Overlapping substitutions and tilings
Shigeki Akiyama, Yasushi Nagai, Shu-Qin Zhang
TL;DR
The paper extends substitution tiling theory to overlapping substitutions, addressing non-integer substitution matrices by leveraging weighted substitutions to define tile frequencies via Perron–Frobenius theory. It proves that patch frequencies converge uniformly and are governed by the right PF eigenvector, yielding unique ergodicity for the associated tiling dynamical systems. Under mild assumptions, the expansion constant β is shown to be an algebraic integer, tying geometric inflation to integer PF structure. A consistency criterion based on an open set condition with a graph-directed IFS is developed to ensure illegal overlaps do not arise, with concrete one-dimensional and Delone-set–based higher-dimensional constructions provided. The work lays groundwork for broad construction of overlapping substitutions and poses open problems for further exploration, including connections to Bernoulli convolutions and non-Pisot expansions.
Abstract
We generalize the notion of (geometric) substitution rule to obtain overlapping substitutions.

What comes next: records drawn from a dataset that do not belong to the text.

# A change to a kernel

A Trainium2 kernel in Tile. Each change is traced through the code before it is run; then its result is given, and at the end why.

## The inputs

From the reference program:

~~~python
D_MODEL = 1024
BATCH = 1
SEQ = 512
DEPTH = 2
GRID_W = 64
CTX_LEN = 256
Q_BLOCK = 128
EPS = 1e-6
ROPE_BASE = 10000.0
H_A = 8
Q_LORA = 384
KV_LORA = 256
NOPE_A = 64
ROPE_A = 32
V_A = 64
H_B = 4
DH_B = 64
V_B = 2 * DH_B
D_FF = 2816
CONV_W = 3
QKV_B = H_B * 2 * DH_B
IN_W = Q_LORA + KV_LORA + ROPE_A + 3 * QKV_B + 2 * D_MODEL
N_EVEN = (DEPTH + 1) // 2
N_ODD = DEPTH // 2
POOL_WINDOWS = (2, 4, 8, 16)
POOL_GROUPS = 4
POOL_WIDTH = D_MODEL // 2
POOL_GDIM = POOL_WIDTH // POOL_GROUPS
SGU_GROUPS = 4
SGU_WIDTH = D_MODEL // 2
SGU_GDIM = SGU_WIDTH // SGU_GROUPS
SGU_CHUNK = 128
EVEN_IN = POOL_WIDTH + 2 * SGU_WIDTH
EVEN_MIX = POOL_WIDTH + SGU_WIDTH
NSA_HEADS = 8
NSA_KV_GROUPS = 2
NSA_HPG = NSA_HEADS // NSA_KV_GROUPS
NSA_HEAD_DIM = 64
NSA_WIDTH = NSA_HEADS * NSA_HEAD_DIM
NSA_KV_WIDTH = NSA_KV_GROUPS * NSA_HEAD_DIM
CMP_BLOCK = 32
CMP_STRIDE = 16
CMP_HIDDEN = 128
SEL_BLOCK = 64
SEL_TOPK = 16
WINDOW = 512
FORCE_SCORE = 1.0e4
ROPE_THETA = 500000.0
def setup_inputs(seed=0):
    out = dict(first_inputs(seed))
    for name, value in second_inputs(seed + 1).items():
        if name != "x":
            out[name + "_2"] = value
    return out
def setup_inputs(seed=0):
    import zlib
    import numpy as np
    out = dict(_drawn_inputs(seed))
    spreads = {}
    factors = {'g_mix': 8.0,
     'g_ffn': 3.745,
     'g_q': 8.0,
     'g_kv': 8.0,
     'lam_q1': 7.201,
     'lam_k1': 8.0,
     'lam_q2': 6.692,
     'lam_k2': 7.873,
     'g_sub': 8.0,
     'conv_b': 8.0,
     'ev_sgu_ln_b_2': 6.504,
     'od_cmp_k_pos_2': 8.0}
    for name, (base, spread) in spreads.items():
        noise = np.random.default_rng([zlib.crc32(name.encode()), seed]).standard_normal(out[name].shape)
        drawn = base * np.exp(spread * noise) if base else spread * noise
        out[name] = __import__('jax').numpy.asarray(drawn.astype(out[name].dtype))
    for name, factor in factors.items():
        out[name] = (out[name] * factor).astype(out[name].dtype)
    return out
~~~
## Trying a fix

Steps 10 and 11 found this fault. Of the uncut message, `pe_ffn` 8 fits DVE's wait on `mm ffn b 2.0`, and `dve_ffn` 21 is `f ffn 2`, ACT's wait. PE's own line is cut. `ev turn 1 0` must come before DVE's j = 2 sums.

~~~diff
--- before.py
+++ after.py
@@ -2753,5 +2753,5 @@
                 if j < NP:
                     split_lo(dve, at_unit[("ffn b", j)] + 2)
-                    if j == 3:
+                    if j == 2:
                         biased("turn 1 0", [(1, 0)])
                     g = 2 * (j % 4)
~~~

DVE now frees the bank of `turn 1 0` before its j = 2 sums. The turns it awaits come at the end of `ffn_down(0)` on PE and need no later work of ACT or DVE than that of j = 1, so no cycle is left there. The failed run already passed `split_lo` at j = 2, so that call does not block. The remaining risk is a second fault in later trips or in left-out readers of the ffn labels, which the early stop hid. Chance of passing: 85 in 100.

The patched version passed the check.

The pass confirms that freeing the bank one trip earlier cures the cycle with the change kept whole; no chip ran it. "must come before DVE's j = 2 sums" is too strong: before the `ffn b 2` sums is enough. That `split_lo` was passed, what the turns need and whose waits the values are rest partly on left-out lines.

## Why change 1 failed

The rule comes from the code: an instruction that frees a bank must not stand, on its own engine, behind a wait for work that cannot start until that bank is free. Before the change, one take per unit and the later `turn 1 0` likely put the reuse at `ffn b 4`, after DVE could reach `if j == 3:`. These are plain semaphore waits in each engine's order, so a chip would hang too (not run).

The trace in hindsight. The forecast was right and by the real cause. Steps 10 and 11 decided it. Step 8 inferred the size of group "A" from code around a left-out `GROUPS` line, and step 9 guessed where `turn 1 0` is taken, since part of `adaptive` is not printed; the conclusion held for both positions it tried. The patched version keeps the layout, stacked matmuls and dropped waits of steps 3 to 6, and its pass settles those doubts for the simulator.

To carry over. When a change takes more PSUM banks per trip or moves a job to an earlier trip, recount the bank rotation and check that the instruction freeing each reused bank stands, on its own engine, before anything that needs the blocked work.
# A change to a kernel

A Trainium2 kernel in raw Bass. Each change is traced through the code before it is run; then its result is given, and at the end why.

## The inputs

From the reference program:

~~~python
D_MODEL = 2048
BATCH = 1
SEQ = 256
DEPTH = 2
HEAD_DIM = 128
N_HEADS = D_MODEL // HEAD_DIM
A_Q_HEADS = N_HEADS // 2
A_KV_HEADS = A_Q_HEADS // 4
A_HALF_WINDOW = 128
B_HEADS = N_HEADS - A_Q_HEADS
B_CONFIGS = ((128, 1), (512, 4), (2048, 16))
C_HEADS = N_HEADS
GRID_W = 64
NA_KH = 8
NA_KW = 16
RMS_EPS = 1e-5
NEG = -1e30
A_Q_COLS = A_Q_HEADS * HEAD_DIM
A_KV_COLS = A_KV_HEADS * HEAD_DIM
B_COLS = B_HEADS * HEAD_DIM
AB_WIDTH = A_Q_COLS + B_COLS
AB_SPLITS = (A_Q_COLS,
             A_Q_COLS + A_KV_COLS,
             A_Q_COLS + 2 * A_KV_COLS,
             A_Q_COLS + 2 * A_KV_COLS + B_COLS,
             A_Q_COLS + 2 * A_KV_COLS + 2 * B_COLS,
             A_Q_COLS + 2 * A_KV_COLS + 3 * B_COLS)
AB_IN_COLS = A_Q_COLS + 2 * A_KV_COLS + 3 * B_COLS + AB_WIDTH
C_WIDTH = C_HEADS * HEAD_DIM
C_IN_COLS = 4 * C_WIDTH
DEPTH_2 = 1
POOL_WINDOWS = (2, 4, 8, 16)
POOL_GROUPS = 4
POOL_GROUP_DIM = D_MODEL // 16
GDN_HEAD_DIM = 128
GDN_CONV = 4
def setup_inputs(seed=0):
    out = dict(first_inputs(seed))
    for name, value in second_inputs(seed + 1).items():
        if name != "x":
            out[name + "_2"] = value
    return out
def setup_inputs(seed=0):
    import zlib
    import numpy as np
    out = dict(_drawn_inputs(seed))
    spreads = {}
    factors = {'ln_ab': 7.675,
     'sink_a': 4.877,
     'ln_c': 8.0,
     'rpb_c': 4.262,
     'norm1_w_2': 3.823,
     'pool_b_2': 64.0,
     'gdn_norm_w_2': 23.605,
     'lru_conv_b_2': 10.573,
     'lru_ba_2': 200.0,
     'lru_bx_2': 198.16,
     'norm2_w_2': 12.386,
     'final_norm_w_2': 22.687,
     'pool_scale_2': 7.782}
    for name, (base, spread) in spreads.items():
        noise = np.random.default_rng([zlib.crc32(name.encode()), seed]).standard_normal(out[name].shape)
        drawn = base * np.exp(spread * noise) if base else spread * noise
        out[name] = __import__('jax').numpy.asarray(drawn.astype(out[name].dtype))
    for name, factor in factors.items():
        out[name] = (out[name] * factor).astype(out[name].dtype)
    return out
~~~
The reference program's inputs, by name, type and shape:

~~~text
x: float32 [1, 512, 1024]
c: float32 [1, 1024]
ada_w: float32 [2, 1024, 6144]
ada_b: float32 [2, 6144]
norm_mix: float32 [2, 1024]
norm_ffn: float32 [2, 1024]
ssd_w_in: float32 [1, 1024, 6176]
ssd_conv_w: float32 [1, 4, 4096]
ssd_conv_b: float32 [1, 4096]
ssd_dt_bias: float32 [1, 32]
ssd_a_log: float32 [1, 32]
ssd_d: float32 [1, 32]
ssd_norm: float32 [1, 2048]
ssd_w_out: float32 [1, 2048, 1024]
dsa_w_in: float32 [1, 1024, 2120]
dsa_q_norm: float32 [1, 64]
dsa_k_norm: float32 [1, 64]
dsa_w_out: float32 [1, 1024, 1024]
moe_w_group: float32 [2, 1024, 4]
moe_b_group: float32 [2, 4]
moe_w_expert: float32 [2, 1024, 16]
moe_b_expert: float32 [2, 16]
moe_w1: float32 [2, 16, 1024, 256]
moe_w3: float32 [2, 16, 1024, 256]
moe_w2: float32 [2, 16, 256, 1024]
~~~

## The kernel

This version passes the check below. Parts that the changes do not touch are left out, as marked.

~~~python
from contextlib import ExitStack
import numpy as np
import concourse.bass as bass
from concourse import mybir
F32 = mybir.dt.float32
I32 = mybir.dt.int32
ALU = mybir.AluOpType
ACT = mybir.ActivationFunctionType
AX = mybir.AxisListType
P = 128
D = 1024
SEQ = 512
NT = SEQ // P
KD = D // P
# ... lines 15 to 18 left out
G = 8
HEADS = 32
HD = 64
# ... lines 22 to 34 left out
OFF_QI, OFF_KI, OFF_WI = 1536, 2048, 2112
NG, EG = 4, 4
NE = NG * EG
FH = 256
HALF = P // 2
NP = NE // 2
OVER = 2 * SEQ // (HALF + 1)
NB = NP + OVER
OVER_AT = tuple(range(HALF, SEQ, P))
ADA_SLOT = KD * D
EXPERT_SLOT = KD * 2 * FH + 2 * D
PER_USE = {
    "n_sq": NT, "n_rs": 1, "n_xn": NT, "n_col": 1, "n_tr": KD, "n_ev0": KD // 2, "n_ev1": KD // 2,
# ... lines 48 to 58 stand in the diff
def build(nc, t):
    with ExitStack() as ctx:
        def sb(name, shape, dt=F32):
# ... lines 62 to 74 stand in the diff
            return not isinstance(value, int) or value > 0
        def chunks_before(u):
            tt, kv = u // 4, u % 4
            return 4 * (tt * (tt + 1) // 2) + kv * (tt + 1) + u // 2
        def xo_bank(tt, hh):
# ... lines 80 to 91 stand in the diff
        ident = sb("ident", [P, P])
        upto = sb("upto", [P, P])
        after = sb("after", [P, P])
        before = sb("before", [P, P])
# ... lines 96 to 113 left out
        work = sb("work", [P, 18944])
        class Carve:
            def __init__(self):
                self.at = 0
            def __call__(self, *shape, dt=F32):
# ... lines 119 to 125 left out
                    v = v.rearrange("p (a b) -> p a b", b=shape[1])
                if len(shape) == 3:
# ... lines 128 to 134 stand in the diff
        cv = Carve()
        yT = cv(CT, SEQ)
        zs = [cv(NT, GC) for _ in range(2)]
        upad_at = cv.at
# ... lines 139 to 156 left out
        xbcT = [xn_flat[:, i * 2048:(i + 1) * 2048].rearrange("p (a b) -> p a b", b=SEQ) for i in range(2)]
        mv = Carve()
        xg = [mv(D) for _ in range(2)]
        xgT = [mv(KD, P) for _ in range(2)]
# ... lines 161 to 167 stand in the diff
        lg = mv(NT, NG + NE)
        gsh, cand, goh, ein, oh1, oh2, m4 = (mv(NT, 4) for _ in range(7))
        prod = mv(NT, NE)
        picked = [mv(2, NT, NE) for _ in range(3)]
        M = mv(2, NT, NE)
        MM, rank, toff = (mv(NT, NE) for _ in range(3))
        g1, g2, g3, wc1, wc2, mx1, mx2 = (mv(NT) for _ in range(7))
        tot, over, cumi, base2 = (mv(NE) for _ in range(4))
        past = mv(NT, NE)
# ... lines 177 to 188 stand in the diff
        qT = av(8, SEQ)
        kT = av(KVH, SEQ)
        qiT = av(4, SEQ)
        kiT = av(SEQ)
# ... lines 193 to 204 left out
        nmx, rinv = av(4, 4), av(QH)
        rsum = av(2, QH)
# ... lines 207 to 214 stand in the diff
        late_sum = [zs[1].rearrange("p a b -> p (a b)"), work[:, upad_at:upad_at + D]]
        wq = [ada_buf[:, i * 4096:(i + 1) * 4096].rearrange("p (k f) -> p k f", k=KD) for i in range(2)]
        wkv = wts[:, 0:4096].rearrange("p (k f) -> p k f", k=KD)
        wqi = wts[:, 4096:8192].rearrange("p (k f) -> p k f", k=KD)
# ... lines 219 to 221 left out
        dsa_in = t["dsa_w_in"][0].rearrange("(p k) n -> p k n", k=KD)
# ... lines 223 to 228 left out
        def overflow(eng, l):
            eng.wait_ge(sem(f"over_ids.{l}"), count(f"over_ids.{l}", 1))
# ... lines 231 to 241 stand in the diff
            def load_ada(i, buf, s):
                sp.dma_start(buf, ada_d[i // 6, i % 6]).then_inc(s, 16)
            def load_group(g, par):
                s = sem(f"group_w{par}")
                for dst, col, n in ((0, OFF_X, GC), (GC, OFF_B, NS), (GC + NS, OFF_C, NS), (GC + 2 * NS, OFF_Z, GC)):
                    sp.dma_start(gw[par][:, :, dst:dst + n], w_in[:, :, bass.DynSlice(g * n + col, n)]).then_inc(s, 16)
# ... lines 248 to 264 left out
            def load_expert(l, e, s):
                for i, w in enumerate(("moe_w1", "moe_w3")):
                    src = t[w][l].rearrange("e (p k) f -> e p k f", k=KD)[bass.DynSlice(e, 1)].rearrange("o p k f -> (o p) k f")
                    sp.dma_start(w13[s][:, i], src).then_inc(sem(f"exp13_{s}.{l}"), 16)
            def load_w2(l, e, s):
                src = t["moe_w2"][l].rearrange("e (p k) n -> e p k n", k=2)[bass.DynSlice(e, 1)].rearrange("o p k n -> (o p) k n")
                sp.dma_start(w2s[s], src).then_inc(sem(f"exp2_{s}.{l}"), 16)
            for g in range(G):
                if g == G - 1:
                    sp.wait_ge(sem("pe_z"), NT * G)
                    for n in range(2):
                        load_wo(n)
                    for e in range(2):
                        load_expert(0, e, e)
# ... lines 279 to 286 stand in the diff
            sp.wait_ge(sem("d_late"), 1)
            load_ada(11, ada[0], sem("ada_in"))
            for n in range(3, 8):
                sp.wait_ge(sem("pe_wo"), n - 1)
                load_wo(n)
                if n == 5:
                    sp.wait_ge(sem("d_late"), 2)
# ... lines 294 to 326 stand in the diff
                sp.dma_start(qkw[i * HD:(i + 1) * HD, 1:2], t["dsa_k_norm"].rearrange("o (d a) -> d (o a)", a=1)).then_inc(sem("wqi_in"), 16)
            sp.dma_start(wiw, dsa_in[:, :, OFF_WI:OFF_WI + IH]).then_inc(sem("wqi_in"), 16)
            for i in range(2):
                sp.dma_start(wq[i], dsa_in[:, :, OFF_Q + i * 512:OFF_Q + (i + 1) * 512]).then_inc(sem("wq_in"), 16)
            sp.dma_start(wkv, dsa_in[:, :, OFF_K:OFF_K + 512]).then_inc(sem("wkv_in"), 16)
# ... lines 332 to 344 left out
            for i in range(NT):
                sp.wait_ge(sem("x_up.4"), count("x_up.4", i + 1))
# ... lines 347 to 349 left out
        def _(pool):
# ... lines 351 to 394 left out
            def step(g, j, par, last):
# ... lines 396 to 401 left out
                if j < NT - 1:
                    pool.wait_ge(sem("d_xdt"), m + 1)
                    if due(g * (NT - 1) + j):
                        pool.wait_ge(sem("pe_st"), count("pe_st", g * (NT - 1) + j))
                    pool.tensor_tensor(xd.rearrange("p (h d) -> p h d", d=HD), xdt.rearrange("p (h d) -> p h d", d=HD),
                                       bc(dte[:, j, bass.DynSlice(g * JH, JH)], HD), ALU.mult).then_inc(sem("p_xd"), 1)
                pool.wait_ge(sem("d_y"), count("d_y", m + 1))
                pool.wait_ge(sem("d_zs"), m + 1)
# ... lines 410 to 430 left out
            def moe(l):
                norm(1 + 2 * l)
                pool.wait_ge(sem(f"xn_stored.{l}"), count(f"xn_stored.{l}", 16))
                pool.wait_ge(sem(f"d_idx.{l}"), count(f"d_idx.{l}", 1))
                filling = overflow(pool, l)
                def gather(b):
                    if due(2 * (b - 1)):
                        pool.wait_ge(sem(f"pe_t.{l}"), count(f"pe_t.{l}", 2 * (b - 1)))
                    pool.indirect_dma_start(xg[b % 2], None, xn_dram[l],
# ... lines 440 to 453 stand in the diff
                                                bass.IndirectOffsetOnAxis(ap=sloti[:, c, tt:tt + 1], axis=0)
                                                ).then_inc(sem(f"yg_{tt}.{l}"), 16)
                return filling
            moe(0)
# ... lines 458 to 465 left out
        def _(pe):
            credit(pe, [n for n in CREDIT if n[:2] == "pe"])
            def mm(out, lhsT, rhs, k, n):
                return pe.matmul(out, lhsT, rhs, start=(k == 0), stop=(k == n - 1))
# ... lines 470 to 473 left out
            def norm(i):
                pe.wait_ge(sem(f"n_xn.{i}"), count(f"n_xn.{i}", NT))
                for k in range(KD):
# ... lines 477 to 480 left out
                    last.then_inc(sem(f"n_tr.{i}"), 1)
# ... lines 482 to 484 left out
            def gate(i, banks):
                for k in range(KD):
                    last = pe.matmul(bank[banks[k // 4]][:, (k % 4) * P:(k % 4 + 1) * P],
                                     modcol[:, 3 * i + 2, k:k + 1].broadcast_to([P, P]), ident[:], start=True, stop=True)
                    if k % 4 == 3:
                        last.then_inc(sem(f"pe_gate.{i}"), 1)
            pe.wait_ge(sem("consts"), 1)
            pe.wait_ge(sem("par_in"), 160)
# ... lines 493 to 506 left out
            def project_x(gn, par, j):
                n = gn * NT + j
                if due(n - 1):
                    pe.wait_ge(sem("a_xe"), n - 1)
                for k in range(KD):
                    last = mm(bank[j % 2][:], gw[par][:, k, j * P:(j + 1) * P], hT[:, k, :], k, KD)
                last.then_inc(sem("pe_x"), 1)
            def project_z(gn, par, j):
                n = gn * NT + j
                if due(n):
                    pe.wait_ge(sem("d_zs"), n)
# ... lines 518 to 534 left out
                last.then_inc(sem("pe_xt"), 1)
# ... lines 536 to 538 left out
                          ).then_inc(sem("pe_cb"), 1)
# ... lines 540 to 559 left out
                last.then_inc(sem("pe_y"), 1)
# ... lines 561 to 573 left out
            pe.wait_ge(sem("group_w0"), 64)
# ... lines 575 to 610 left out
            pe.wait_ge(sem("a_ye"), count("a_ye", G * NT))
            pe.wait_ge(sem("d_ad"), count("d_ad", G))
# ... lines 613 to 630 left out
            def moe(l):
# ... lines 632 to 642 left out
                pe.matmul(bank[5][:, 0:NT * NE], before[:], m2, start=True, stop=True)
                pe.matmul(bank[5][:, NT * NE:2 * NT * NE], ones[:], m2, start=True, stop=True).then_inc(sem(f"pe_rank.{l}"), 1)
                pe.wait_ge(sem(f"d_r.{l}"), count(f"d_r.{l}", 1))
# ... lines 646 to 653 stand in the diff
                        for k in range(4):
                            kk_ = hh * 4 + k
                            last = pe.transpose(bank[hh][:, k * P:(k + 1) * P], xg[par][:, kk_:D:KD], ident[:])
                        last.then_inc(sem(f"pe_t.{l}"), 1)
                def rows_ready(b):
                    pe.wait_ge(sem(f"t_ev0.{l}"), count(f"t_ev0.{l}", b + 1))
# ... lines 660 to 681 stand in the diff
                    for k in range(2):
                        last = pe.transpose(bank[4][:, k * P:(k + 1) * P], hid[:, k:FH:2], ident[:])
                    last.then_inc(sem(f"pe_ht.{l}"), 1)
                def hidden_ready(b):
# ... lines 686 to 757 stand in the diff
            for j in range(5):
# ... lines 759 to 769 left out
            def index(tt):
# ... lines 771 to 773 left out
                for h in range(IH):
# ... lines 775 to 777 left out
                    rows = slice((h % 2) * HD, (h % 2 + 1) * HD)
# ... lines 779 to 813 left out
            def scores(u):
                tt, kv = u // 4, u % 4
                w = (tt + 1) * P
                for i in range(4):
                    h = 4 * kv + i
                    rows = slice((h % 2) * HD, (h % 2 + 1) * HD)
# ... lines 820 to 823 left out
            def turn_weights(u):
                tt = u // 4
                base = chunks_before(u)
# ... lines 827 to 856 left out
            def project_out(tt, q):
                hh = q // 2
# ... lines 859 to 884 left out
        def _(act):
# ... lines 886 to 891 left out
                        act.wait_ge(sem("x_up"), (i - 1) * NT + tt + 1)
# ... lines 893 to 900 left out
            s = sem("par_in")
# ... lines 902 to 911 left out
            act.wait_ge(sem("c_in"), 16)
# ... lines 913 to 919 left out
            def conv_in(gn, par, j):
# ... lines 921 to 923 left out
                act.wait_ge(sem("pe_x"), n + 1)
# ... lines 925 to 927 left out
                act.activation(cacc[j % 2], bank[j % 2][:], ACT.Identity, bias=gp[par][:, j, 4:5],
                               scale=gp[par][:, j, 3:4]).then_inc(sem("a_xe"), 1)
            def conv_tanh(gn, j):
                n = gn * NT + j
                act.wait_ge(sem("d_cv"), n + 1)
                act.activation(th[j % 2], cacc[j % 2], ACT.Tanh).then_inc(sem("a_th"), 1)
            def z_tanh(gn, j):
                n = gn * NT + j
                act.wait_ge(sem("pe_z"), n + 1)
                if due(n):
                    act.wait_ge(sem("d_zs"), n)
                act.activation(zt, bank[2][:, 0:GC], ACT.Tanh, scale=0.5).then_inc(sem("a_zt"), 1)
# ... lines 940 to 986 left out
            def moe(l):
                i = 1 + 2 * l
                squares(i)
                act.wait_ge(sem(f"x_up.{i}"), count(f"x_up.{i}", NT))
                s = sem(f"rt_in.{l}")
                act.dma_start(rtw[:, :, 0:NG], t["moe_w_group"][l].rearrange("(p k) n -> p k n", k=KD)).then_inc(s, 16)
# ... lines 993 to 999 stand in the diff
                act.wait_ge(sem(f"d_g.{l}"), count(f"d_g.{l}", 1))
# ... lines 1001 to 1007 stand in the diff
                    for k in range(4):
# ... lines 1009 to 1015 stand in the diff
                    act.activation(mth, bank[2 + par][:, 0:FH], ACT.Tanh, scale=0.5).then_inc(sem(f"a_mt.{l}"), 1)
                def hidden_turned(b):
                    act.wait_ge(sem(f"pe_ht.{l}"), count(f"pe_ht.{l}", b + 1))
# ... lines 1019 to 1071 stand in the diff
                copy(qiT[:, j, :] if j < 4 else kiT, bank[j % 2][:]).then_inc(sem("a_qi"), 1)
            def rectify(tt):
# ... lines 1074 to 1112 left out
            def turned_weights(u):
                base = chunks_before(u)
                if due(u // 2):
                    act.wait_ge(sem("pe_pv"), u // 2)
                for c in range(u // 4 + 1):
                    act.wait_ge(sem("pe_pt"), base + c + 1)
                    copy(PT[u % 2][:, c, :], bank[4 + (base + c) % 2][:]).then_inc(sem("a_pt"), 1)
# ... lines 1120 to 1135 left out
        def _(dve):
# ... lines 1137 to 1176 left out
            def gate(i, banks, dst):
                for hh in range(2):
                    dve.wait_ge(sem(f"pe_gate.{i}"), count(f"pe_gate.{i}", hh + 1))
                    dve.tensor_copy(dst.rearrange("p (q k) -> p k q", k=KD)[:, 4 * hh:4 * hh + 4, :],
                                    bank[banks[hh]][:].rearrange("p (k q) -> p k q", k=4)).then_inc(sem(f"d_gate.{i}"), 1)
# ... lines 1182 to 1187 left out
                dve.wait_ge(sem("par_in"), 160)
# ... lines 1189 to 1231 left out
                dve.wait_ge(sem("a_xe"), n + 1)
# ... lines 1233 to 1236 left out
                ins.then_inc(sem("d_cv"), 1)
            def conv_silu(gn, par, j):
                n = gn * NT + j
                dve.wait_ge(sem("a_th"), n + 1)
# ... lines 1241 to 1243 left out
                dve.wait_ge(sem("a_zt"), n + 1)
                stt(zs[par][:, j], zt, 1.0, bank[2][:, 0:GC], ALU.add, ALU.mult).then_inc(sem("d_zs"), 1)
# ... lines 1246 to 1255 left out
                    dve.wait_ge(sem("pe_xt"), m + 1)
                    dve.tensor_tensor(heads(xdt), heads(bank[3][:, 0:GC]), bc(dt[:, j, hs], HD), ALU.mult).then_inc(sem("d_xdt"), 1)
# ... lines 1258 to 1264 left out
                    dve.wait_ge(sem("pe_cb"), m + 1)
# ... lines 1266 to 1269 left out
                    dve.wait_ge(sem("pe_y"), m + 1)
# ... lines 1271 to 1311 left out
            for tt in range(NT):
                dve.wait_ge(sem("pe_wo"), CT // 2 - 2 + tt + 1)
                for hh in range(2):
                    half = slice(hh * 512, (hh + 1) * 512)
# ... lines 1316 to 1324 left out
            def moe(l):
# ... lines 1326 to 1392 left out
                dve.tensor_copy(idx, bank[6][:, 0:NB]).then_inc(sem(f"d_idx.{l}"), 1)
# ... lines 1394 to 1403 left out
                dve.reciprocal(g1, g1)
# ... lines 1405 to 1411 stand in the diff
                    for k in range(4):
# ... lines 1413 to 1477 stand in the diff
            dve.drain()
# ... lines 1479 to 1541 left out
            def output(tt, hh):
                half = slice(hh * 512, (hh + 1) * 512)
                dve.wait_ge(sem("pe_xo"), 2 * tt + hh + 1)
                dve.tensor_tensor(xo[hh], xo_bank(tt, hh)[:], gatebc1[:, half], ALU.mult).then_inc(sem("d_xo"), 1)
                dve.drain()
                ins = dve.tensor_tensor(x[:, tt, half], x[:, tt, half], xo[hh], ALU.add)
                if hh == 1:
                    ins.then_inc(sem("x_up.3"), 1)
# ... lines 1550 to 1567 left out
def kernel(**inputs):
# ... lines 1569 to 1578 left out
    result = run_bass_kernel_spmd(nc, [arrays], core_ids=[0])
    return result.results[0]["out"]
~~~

Our motivating example is the substitution presented in Ziherl, Dotera and Bekku \cite{DBZ}, which features a substitution matrix with non-integer entries. We give the meaning of such a matrix by showing that the right Perron--Frobenius eigenvector encodes the patch frequency of the resulting tiling. The patch frequencies are shown to be uniformly convergent, implying that the corresponding dynamical system is uniquely ergodic. Under mild assumptions, we further prove that the associated expansion constant is always an algebraic integer. In general, overlapping substitutions may yield a patch with illegal (partial) overlaps of tiles, even if it is locally consistent. We provide a sufficient condition for an overlapping substitution to be consistent, ensuring that no such illegal tiles emerge. Finally, we construct many intriguing one-dimensional overlapping substitutions and present higher dimensional examples from Delone multi-sets with inflation symmetry.